### Exercise
In the listing below, the answer starts at the line that has "add_low_rank(first_low + i, bank_y[i])" and stops after the line that has "The near version"; please repeat that part exactly and nothing more.
Start of Given records
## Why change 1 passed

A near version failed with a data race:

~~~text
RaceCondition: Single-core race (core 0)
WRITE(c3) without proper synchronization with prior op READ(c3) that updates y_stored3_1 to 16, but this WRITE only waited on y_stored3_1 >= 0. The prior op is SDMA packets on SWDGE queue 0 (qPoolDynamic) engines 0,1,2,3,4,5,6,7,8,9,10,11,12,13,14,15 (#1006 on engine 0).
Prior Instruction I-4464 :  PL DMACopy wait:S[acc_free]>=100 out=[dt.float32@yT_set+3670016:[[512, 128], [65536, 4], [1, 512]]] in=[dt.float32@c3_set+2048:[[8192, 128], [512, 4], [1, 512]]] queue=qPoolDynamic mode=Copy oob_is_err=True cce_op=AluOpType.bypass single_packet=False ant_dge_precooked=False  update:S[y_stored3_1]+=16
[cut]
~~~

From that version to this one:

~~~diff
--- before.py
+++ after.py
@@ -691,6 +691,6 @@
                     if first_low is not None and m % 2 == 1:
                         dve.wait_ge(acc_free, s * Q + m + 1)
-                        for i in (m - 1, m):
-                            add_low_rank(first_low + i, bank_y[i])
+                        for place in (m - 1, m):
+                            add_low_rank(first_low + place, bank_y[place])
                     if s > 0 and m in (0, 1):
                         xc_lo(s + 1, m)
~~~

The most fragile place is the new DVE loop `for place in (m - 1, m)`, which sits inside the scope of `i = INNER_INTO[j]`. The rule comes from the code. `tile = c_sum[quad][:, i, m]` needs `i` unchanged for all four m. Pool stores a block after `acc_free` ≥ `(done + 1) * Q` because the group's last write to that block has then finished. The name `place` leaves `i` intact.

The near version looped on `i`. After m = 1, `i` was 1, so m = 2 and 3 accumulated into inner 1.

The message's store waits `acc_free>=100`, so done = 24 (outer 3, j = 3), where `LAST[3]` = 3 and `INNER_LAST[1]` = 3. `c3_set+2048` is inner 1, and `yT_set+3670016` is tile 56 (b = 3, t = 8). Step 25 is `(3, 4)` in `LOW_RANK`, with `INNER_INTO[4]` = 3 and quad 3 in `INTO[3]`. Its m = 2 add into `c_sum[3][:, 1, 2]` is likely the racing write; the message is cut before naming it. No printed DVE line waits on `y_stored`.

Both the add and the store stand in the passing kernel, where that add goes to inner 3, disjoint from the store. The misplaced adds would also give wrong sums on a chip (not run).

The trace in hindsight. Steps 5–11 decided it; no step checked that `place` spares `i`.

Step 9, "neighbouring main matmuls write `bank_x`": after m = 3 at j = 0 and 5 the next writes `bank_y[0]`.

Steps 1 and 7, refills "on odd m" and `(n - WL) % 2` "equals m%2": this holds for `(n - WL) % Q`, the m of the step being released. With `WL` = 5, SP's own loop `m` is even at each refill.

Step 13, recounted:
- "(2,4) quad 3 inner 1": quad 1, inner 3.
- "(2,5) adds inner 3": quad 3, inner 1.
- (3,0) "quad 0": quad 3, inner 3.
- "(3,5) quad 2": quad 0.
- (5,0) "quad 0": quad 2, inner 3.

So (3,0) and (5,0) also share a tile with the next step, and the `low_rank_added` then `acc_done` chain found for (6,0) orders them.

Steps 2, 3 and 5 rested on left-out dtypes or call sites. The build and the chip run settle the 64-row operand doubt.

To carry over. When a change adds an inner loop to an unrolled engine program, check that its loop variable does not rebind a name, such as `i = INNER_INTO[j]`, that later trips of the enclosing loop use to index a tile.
End of Given records
### Output for this task
-                            add_low_rank(first_low + i, bank_y[i])
+                        for place in (m - 1, m):
+                            add_low_rank(first_low + place, bank_y[place])
                     if s > 0 and m in (0, 1):
                         xc_lo(s + 1, m)
~~~

The most fragile place is the new DVE loop `for place in (m - 1, m)`, which sits inside the scope of `i = INNER_INTO[j]`. The rule comes from the code. `tile = c_sum[quad][:, i, m]` needs `i` unchanged for all four m. Pool stores a block after `acc_free` ≥ `(done + 1) * Q` because the group's last write to that block has then finished. The name `place` leaves `i` intact.

The near version looped on `i`. After m = 1, `i` was 1, so m = 2 and 3 accumulated into inner 1.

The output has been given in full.